29 U.S.C. § 794(a). Under the Act, an employer must make reasonable accommodations to an employee with a disability. Peebles v. Potter, 354 F.3d 761, 765 (8th Cir. 2004). However, the employee must first establish a prima facie case of disability discrimination and the employer’s failure to accommodate. Bohner v. Union Pac. R.R. Co., 2020 WL 5517575, *2 (E.D. Mo. Sept. 14, 2020). To establish a prima facie case of disability discrimination, a plaintiff must show: (1) that she is disabled, (2) that she is qualified to do the essential job function with or without reasonable accommodation, and (3) that she suffered an adverse action due to her disability.

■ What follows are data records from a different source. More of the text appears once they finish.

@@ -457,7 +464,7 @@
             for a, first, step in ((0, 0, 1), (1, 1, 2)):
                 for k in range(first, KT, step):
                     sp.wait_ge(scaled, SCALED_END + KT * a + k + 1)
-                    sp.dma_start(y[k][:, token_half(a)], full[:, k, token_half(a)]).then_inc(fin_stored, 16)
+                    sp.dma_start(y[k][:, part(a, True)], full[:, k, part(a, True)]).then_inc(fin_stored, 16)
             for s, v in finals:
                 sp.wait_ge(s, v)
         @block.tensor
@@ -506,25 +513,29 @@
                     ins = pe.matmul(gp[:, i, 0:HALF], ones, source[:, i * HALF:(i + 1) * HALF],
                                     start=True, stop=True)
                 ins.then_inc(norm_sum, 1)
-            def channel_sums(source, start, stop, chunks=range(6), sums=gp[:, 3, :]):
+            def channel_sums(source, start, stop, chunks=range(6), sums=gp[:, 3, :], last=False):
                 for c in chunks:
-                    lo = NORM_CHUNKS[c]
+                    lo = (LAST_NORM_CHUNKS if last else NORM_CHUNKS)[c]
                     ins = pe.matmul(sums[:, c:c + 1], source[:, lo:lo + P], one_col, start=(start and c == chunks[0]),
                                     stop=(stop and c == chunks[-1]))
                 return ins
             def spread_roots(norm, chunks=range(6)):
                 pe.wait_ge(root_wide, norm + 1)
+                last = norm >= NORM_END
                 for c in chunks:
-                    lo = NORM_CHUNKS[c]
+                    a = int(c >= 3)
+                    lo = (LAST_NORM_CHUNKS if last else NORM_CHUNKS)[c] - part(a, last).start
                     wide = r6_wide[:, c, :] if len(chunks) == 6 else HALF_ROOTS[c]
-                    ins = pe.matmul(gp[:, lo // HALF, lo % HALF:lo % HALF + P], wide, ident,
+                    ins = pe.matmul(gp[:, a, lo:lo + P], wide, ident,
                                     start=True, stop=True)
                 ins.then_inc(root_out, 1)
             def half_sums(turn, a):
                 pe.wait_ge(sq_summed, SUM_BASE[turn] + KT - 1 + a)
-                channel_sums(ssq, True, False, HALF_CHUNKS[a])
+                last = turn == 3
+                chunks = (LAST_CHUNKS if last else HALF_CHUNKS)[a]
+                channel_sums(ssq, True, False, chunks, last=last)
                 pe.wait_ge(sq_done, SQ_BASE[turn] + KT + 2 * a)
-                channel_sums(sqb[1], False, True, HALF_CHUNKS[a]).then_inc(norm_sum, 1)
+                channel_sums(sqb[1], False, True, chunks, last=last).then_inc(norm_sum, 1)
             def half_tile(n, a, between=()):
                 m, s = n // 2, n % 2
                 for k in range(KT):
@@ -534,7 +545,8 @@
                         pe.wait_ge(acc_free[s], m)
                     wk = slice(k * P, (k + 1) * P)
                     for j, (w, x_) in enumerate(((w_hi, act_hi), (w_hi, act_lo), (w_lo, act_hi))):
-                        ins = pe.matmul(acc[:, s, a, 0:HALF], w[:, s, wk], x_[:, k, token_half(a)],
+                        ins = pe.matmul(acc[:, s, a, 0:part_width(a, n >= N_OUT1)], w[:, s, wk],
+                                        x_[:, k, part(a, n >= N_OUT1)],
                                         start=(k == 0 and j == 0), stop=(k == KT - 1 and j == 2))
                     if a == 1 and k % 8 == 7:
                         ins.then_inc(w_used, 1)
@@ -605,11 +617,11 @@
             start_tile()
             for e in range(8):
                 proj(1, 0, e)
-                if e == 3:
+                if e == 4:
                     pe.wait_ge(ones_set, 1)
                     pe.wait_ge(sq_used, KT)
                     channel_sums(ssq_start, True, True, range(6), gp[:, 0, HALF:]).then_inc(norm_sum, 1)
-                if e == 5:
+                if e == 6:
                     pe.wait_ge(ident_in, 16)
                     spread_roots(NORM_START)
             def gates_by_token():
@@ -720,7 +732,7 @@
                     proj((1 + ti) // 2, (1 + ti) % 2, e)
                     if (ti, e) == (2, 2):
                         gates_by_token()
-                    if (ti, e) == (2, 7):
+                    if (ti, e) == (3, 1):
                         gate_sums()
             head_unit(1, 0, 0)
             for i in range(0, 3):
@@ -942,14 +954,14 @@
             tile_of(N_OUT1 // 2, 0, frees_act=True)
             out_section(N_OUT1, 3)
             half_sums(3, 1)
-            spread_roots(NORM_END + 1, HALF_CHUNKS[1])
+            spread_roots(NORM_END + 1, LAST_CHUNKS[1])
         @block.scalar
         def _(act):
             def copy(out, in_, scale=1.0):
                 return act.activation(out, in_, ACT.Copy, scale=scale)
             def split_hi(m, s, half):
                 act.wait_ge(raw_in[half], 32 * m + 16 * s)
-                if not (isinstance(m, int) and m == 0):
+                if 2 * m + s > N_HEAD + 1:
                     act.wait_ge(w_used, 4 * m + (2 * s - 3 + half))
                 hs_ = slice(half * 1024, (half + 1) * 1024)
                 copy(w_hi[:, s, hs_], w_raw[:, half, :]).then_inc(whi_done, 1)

Dick v. Dickinson State University, 826 F.3d 1054, 1060 (8th Cir. 2016) (citing Buboltz v. Residential Advantages, Inc. 523 F.d3d 864, 868 (8th Cir. 2008)). Defendant argues plaintiff has failed to establish a prima facie case because she has not suffered an adverse employment action due to her disability. Defendant argues that its decision not to grant plaintiff the teleworking accommodation did not involve her being terminated or demoted or suffering any loss in pay or benefits or receiving less than a fully satisfactory performance rating. “An adverse employment action is a tangible change in working conditions that produces a material employment disadvantage.” Buboltz, 523 F.3d at 868. Examples include “[t]ermination, cuts in pay or benefits, and changes that affect an employee's future career prospects.” Id.